Updated In This Ingest

  • Added source pages for FlowState, BitTokens, FoNE, and the 2024 Fourier-features addition paper.
  • Added entity pages for FlowState, BitTokens, and FoNE.
  • Added Number Tokenization.
  • Updated EIDOS, latent tokenization, tokenizer transfer, JEPA, representation collapse, latent-space predictive learning, time-series foundation models, time-series scaling, benchmark hygiene, and contradictions.
  • Added TabM and updated Number Tokenization and Tabular Foundation Models with typed continuous-feature embedding options.
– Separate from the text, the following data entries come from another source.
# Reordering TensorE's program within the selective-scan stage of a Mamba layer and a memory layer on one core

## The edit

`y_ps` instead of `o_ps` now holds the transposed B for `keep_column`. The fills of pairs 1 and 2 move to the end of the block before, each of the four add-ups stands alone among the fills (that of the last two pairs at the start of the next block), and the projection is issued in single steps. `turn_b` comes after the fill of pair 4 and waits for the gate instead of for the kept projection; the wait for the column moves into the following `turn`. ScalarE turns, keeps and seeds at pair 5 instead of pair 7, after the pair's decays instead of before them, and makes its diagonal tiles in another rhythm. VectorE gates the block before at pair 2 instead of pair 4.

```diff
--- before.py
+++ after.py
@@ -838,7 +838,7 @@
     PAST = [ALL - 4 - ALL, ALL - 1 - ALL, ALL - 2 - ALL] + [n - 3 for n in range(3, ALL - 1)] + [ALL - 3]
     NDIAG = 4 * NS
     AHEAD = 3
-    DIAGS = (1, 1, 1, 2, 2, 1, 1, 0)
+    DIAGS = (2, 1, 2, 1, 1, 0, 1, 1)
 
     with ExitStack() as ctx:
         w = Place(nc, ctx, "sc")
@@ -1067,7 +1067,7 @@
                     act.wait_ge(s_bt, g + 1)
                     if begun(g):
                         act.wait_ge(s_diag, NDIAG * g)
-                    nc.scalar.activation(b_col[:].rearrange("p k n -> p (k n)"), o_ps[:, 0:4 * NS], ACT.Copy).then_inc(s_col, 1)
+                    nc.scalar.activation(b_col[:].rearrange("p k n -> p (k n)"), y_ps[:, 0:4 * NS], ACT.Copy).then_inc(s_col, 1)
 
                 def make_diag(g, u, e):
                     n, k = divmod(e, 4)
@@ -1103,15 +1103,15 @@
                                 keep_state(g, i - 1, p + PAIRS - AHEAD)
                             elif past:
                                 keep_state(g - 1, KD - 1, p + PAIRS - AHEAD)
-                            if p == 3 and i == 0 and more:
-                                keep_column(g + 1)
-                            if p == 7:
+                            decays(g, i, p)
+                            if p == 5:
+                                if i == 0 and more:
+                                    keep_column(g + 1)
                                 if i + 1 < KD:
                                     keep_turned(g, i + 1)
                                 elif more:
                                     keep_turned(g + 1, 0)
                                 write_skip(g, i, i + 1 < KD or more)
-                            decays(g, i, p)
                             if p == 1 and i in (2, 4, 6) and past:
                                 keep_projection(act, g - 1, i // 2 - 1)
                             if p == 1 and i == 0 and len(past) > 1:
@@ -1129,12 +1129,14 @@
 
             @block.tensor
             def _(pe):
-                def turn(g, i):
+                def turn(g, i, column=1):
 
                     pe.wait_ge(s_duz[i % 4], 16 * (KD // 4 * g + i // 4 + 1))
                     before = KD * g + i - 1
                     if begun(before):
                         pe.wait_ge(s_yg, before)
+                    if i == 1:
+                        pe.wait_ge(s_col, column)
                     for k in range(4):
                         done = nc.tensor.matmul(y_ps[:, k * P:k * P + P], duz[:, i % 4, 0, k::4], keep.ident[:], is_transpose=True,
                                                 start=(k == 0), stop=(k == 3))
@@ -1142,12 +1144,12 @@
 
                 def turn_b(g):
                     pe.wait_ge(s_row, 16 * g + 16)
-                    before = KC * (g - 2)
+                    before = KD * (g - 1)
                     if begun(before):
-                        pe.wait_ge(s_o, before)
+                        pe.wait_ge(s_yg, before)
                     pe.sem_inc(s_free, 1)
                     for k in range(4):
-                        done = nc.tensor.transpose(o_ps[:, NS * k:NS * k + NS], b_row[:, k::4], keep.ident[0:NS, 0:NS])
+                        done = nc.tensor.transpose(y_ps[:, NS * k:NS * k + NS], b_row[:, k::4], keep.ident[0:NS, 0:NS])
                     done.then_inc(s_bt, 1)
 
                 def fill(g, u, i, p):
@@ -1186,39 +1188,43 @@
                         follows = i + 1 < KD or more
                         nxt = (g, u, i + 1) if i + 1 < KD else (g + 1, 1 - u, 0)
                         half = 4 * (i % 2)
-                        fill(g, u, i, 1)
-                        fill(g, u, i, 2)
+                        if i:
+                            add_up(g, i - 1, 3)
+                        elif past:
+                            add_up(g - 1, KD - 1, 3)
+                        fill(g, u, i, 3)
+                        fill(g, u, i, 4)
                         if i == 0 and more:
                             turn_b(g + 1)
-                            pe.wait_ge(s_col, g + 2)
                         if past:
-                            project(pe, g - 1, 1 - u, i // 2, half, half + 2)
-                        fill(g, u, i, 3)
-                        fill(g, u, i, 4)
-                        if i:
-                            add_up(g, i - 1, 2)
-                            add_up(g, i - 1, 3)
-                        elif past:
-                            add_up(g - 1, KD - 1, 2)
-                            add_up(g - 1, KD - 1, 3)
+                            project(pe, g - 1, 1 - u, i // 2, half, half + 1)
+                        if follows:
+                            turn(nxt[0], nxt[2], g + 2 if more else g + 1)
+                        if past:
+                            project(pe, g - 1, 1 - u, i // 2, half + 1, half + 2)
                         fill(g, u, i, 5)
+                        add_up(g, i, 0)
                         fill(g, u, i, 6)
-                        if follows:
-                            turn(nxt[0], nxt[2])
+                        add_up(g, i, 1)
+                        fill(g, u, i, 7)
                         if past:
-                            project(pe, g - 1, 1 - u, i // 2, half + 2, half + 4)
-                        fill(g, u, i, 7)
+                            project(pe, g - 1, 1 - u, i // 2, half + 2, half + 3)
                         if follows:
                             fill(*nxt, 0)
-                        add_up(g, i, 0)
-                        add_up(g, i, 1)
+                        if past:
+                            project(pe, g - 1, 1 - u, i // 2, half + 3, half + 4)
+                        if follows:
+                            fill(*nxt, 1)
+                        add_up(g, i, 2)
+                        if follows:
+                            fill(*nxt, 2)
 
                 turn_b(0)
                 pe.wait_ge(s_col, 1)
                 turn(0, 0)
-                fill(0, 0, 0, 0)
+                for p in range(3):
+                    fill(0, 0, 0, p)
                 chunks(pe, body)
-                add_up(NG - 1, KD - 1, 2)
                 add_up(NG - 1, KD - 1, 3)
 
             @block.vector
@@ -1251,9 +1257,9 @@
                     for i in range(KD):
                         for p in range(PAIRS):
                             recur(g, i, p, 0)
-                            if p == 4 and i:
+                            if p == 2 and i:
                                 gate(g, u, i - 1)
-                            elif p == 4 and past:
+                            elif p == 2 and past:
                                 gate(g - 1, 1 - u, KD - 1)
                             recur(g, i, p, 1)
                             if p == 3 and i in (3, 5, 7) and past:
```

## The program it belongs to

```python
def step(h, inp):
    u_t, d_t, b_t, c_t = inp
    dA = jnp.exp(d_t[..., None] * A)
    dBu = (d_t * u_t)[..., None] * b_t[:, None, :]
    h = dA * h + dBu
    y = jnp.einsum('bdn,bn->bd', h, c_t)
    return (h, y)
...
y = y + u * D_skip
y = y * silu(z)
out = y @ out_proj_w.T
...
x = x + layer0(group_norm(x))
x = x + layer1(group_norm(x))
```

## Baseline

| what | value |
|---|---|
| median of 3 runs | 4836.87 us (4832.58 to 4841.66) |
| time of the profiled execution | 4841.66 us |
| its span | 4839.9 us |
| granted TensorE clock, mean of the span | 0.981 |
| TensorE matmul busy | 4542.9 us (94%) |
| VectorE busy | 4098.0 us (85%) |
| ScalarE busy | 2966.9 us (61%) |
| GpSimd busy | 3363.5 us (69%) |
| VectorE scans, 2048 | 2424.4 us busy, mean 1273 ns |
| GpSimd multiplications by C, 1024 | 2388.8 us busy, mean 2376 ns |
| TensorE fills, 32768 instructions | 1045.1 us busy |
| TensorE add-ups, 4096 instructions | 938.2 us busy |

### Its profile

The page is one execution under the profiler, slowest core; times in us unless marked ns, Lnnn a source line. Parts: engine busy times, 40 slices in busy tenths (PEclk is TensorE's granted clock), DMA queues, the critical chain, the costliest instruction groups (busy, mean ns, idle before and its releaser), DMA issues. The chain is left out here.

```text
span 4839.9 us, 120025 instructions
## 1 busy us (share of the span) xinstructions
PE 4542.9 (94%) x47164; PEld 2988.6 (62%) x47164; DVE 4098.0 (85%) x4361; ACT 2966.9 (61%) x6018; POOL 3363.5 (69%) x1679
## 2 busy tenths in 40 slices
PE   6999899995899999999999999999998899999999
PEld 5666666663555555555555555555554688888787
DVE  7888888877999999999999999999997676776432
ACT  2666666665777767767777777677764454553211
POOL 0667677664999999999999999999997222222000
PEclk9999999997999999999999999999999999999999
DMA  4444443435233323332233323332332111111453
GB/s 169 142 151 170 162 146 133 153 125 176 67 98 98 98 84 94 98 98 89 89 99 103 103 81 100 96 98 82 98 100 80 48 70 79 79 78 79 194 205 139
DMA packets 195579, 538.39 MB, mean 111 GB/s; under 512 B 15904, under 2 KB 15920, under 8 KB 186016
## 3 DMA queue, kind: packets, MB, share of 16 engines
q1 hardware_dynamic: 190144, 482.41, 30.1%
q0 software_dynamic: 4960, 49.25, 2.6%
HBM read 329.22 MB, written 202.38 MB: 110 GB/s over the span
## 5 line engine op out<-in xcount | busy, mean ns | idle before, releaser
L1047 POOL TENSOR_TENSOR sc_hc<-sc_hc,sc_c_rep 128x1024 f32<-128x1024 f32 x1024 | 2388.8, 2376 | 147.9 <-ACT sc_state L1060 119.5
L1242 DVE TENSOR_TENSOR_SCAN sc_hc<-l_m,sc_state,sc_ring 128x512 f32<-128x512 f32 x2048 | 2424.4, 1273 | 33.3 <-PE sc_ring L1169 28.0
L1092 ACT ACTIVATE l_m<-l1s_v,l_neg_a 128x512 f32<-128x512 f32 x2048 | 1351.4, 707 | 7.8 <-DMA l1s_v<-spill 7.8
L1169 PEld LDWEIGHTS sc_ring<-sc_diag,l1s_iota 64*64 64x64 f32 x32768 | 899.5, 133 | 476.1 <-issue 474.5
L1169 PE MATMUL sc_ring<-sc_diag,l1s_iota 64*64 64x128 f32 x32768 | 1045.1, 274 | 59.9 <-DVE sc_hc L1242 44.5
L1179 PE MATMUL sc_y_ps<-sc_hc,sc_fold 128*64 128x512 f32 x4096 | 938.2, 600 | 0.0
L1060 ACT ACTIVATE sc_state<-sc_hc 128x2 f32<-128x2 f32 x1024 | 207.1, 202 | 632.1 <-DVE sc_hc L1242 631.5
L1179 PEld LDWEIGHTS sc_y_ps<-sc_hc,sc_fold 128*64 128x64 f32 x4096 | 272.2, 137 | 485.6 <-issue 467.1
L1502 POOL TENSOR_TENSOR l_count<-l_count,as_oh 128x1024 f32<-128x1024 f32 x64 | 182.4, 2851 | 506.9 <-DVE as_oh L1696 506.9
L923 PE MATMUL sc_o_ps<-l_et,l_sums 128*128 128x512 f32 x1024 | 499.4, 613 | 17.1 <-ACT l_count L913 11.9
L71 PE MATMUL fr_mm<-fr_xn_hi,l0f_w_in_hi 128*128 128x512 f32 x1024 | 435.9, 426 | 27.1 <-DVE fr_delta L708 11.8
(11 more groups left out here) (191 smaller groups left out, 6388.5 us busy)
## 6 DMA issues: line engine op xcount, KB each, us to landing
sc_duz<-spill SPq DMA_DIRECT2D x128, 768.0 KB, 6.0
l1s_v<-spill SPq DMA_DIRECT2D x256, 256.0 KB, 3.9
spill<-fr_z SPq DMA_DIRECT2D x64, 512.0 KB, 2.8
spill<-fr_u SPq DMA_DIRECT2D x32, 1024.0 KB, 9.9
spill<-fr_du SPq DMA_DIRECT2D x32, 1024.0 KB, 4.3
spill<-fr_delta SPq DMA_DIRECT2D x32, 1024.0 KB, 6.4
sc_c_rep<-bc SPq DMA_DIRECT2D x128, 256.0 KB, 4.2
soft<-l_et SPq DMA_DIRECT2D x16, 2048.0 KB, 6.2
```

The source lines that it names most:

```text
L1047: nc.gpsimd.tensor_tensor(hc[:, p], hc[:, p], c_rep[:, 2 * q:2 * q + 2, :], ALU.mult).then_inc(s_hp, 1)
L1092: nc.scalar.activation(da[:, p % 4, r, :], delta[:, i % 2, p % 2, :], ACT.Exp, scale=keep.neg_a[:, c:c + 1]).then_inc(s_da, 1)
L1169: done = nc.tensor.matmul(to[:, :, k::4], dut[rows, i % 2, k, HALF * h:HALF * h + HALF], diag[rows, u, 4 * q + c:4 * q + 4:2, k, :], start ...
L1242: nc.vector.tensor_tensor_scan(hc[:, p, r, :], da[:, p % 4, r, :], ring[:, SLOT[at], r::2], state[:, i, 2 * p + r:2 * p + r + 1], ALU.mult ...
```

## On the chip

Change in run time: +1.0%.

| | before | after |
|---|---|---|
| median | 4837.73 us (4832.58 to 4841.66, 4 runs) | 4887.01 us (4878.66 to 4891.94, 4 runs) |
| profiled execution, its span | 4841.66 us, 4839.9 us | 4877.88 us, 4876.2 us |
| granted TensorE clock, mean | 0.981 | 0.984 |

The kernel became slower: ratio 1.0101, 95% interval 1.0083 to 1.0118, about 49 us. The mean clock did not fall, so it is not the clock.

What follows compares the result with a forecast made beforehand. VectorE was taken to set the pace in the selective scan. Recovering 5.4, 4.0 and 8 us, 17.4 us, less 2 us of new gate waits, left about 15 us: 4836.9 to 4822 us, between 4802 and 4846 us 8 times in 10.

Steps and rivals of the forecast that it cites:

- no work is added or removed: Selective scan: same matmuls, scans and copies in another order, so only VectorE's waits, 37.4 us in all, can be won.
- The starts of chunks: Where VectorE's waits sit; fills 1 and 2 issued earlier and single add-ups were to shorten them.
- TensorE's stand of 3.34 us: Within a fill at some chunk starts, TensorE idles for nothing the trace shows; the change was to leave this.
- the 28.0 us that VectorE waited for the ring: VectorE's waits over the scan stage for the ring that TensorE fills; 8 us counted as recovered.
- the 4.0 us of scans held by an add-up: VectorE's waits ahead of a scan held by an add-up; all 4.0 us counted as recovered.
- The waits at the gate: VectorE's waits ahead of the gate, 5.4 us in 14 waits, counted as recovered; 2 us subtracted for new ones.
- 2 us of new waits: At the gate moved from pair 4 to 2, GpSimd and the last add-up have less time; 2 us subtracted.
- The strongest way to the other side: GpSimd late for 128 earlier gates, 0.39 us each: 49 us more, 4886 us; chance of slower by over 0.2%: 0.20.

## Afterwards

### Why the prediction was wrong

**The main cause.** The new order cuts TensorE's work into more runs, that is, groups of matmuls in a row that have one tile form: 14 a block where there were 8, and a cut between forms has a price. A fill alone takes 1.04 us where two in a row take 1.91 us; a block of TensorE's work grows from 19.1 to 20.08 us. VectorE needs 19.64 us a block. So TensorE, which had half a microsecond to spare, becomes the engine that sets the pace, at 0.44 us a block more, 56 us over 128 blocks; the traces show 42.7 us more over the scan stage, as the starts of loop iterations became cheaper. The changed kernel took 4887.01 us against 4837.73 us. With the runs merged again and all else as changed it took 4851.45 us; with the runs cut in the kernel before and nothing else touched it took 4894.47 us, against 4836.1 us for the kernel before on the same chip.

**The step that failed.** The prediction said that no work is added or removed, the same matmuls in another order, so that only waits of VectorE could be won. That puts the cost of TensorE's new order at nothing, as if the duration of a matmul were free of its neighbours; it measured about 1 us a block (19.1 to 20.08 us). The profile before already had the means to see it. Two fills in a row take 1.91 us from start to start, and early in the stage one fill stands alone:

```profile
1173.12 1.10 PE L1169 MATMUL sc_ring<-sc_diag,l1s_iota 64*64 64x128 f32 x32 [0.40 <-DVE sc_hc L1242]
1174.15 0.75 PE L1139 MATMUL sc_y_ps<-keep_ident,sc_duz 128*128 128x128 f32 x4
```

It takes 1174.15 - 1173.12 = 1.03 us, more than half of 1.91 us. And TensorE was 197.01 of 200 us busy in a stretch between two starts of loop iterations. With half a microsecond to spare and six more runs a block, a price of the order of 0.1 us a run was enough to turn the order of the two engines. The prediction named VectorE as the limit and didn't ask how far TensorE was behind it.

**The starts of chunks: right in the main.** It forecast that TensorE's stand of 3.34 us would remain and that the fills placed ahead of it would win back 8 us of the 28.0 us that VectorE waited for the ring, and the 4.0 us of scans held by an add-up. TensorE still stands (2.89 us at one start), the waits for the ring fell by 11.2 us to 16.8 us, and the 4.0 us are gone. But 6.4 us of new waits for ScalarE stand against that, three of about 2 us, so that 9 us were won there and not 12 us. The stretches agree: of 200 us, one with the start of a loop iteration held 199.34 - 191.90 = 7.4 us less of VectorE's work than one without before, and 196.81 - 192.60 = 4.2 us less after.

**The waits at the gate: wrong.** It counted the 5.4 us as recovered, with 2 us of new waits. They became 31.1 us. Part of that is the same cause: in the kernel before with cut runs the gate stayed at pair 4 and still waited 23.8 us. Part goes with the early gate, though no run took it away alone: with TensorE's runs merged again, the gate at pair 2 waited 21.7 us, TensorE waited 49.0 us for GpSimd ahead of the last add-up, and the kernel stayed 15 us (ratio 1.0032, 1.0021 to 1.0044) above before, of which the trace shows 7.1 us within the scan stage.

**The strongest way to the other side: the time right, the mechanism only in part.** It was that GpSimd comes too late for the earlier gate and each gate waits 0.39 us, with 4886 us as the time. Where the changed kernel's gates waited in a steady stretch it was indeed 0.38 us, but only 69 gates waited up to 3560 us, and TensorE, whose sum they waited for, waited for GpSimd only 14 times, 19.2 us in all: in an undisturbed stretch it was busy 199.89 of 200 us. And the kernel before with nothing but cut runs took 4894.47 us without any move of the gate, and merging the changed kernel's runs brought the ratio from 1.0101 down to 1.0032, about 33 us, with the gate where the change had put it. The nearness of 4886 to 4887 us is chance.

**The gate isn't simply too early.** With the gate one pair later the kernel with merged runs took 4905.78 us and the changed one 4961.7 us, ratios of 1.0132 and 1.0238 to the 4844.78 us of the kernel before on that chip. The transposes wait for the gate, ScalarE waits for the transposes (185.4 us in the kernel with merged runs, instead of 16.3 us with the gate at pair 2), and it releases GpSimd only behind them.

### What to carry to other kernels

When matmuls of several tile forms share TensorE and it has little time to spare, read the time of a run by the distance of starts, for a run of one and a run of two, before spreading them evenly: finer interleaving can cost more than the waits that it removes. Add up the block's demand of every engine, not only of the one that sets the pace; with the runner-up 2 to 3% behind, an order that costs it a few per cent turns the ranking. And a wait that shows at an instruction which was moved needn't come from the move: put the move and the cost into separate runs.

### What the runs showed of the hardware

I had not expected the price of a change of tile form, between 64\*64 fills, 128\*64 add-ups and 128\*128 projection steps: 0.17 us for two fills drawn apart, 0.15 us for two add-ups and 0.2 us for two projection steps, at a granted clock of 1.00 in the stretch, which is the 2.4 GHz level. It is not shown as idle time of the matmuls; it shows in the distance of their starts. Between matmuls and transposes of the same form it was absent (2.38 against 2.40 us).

Existing Pages To Revisit Next

  • NuTime: connect its numerical-scale embedding to the new number-tokenization page.
  • Time-Series Classification Foundation Models: add a short distinction between shape/classification embeddings and arithmetic-oriented number embeddings.
  • Tabular Foundation Models: keep TabM as a non-foundation static-tabular baseline and avoid mixing it with TabPFN-style in-context learners.
  • World Models: add only a small pointer for numeric actions/control inputs, avoiding the claim that arithmetic tokenization alone makes a model action-conditioned.
  • Action-Conditioned Time-Series Datasets: revisit when numeric control inputs or intervention intensities become a dataset-level focus.
  • Byte-Level Language Models: add a contrast between raw byte handling and typed numeric tokens if byte-level numeric examples become central.

Candidate Sources To Add

  • numerical-feature-embeddings-2022: On Embeddings for Numerical Features in Tabular Deep Learning is now the most important missing source behind TabM’s piecewise-linear and periodic embedding options.
  • tabr-2023: TabR is useful because TabM references its periodic-embedding and lightweight PeriodicEmbeddings(lite=True) usage.
  • excelformer-2023: ExcelFormer should be added if the wiki needs the GLU-style numerical embedding branch mentioned in TabM’s baseline discussion.
  • xval-2023: xVal: A Continuous Numerical Tokenization for Scientific Language Models is the main continuous single-token baseline criticized by BitTokens and should be ingested before making broad claims about numeric tokenization.
  • transformers-arithmetic-right-embeddings-2024: Transformers Can Do Arithmetic with the Right Embeddings should be added as the digit-position and arithmetic-embedding baseline behind several number-representation discussions.
  • numerologic-2024: NumeroLogic: Number Encoding for Enhanced LLMs’ Numerical Reasoning should be added if the wiki needs the extra-token/magnitude-hint branch of numeric encoding.
  • A time-series-specific value-interface source should be added if found, ideally one that compares point-wise scalar embeddings, covariate embeddings, timestamp encodings, and control-input embeddings directly.

Open Questions

  • Should the wiki split number-tokenization into a more time-series-specific page such as time-series-value-interfaces once more sources accumulate?
  • Which numeric encoding should be used for known future exogenous variables versus controllable numeric actions or interventions?
  • Can a single model route among smooth scalar embeddings, Fourier features, bit-level tokens, and continuous bases without hurting calibration or multivariate alignment?
  • Should typed feature embeddings be learned per variable, per variable family, or shared across variables with explicit unit metadata?